Novel strategies for fast and low-cost Earth-Moon transfer design - Prof. Maisa de O. Terra and Dr Priscilla A. de Sousa-Silva
Published: 21 September 2015
Date & Time: Monday, Friday, 1st July 2016, 1:00-2:00pm Venue: Room 526, James Watt South Building
We are going to have a seminar on 'Novel strategies for fast and low-cost Earth-Moon Transfer Design' on Friday, 1st July 2016, 1:00-2:00pm, given by Prof. Maisa de O. Terra and Dr Priscilla A. de Sousa-Silva, Associate Professor of the Mathematics Department and post-doctoral fellow in the Technological Institute of Aeronautics (ITA), São José dos Campos, Brazil.
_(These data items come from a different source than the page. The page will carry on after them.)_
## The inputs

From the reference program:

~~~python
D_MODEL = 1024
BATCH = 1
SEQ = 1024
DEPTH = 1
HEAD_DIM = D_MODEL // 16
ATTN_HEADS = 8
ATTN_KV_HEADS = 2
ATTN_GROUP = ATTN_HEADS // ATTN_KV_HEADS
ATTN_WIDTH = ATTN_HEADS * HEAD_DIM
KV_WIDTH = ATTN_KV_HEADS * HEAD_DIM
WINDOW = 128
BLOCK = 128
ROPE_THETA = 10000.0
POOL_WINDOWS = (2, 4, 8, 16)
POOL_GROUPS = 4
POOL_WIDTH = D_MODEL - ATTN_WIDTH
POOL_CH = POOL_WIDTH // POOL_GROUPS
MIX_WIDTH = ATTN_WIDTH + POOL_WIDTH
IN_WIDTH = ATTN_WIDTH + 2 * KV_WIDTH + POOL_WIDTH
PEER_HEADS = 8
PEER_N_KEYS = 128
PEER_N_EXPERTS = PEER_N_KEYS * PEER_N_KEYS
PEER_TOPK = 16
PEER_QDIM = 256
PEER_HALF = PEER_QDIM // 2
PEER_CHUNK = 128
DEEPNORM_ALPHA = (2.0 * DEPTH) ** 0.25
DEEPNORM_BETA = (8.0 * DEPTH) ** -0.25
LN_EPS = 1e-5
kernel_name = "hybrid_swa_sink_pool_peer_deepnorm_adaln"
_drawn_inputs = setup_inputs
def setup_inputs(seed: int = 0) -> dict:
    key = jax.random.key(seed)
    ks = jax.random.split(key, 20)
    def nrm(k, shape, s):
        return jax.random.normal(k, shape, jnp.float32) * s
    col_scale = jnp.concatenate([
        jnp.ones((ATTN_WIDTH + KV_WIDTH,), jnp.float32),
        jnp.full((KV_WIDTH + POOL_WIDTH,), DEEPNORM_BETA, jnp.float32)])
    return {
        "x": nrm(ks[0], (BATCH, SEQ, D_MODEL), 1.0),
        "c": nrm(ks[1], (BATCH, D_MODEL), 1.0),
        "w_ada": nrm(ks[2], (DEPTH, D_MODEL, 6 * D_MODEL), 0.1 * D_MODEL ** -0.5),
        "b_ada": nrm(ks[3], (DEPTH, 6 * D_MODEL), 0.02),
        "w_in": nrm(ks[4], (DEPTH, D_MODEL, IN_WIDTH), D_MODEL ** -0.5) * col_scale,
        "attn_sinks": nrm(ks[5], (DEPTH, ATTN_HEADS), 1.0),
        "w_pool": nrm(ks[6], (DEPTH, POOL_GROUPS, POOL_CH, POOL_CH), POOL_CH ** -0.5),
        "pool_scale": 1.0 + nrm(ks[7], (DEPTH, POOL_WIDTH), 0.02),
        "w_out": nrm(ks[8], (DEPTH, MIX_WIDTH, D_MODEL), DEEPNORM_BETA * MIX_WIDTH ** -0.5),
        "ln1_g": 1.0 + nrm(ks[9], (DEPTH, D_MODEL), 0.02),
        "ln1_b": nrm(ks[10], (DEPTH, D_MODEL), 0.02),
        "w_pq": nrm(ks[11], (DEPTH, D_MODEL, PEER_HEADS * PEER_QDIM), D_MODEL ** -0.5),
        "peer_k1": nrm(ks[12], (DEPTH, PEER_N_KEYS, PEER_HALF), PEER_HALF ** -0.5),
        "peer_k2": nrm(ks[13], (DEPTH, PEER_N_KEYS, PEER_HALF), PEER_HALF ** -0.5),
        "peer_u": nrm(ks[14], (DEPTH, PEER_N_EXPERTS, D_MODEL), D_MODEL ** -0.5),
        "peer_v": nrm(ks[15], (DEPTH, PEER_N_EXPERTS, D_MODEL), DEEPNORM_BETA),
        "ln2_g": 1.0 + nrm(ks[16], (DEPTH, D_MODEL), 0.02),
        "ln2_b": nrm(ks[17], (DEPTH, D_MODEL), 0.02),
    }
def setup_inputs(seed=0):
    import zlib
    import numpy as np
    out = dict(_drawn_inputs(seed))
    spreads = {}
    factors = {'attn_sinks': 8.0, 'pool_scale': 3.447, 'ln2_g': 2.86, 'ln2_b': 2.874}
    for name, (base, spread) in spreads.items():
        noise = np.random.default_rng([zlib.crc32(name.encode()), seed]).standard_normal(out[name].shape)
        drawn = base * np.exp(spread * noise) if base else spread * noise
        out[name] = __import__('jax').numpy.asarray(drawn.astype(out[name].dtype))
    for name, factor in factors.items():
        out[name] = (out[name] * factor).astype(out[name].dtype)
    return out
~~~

Abstract and biography are given below.
Date & Time: Friday, 1st July 2016, 1:00-2:00pm
Venue: Room 526, James Watt South Building
Tea/coffee/biscuits before the start.
Abstract
In this talk, after a very brief introduction on the research topics on Astrodynamics and Applied Mathematics we conduct in the Technological Institute of Aeronautics (ITA), São José dos Campos, Brazil, we will present our investigation on new strategies on the design of fast and low-cost Earth-Moon trajectories, conducted at UofG in in collaboration with Dr. Matteo Ceriotti, supported by the Royal Academy of Engineering.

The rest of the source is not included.